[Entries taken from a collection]
○ ○ ○ ○ ○

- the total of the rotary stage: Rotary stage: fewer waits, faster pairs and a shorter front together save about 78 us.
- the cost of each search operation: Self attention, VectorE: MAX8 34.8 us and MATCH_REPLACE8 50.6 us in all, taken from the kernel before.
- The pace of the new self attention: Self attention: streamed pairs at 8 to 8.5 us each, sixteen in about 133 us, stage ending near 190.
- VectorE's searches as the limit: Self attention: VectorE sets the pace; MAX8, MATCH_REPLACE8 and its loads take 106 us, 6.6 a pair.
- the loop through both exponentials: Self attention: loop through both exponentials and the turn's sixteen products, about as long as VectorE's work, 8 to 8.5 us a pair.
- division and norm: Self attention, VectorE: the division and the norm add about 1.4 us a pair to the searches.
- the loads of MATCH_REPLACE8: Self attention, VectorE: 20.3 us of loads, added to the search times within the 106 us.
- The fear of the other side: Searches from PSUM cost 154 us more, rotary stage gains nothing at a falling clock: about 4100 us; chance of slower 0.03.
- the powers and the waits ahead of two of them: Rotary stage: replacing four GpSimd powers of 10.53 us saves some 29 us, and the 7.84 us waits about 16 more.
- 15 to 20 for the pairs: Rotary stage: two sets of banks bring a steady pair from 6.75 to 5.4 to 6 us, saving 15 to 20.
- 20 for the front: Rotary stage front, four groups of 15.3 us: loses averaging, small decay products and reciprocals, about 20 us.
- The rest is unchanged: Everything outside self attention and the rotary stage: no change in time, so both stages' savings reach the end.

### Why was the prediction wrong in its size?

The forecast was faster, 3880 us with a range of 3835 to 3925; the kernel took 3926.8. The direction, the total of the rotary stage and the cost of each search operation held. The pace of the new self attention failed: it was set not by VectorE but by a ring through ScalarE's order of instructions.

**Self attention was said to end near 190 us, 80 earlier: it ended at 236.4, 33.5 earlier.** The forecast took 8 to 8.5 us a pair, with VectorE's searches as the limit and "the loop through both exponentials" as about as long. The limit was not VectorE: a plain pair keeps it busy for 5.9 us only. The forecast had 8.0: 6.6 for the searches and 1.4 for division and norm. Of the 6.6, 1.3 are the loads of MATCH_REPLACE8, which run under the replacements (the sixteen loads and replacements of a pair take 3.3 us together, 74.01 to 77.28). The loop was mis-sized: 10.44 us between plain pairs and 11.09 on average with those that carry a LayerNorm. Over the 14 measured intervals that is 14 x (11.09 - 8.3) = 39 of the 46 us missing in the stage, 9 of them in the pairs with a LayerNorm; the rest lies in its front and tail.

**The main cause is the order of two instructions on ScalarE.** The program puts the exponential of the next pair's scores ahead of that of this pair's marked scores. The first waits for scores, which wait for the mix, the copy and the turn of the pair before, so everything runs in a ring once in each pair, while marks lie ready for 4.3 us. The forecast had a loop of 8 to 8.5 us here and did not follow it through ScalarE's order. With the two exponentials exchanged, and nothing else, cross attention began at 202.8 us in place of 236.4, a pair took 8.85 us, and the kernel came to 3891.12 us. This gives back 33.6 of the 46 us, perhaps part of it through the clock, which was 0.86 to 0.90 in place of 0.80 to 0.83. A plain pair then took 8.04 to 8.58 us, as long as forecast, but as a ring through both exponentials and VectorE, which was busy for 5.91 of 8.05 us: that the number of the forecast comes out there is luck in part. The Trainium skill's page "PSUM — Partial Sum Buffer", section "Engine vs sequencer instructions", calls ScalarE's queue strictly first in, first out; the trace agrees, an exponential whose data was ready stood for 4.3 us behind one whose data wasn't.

○ ○ ○ ○ ○

- _EXERCISE REQUIREMENTS_
Retype the entries above exactly, but only from the line containing "- The pace of" through the line containing "- The fear of", both included.

- _SOLUTION FOR THIS EXERCISE_
- The pace of the new self attention: Self attention: streamed pairs at 8 to 8.5 us each, sixteen in about 133 us, stage ending near 190.
- VectorE's searches as the limit: Self attention: VectorE sets the pace; MAX8, MATCH_REPLACE8 and its loads take 106 us, 6.6 a pair.
- the loop through both exponentials: Self attention: loop through both exponentials and the turn's sixteen products, about as long as VectorE's work, 8 to 8.5 us a pair.
- division and norm: Self attention, VectorE: the division and the norm add about 1.4 us a pair to the searches.
- the loads of MATCH_REPLACE8: Self attention, VectorE: 20.3 us of loads, added to the search times within the 106 us.
- The fear of the other side: Searches from PSUM cost 154 us more, rotary stage gains nothing at a falling clock: about 4100 us; chance of slower 0.03.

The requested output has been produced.